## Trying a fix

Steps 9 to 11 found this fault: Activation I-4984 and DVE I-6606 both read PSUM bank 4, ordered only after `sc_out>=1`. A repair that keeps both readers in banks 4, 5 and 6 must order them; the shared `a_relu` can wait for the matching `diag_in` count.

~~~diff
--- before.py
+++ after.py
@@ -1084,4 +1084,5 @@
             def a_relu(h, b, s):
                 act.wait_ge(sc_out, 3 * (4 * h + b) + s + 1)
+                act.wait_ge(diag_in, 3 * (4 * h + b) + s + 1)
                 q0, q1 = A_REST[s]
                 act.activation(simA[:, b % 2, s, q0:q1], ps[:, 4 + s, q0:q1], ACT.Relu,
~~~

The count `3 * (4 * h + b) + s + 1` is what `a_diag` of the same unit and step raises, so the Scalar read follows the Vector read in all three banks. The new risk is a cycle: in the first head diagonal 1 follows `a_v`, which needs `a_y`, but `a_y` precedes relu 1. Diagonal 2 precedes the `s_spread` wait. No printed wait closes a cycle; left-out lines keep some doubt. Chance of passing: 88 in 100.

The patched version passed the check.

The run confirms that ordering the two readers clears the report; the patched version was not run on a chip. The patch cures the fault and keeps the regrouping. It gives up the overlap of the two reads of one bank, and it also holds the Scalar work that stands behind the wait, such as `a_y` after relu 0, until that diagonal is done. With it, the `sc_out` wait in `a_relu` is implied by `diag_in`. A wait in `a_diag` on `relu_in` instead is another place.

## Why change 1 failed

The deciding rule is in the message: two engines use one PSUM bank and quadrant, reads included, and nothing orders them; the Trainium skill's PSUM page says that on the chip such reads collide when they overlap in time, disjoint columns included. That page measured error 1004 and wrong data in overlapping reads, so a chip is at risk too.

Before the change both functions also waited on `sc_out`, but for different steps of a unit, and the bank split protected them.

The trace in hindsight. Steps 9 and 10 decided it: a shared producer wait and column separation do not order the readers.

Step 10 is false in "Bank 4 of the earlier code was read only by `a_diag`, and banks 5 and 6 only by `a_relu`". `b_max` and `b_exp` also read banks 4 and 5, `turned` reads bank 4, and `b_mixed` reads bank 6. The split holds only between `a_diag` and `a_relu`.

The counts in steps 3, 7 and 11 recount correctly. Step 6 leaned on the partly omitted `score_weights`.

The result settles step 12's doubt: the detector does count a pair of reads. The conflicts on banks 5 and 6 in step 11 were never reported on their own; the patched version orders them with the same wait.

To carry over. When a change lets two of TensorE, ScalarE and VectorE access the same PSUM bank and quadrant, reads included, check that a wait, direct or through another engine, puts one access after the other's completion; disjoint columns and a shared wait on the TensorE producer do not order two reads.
==
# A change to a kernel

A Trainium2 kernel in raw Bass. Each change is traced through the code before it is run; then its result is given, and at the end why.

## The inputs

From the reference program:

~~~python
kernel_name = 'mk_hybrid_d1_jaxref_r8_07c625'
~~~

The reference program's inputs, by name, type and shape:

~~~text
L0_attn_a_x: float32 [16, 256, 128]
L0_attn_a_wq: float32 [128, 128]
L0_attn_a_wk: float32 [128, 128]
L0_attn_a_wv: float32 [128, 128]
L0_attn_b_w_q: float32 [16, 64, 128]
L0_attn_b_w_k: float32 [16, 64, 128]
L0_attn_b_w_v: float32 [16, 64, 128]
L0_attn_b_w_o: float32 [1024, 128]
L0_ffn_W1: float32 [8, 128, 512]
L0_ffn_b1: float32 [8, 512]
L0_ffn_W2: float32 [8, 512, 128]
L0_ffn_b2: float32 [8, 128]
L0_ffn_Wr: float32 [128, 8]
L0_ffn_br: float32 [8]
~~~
---
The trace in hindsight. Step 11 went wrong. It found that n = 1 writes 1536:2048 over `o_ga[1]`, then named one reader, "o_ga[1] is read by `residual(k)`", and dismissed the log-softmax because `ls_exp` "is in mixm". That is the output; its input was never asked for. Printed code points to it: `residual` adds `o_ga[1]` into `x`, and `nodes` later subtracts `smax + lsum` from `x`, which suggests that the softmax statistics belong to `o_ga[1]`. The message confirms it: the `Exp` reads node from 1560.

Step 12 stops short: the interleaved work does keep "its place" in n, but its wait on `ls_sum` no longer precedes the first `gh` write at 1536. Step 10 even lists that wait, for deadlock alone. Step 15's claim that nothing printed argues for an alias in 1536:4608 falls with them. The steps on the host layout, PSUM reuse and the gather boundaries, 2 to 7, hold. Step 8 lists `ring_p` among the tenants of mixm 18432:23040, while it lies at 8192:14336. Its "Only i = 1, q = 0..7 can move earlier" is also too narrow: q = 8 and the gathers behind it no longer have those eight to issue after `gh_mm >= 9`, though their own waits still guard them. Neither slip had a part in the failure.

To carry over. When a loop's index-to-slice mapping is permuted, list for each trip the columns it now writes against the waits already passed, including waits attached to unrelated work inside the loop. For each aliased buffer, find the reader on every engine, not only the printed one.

About this task ▸
Where the data above reaches the line holding "The deciding rule", begin printing, and stop after the line holding "The trace in hindsight. Steps". Each line must be reproduced exactly, with nothing else added.

Answer section ▸
The deciding rule is in the message: two engines use one PSUM bank and quadrant, reads included, and nothing orders them; the Trainium skill's PSUM page says that on the chip such reads collide when they overlap in time, disjoint columns included. That page measured error 1004 and wrong data in overlapping reads, so a chip is at risk too.

Before the change both functions also waited on `sc_out`, but for different steps of a unit, and the bank split protected them.

The trace in hindsight. Steps 9 and 10 decided it: a shared producer wait and column separation do not order the readers.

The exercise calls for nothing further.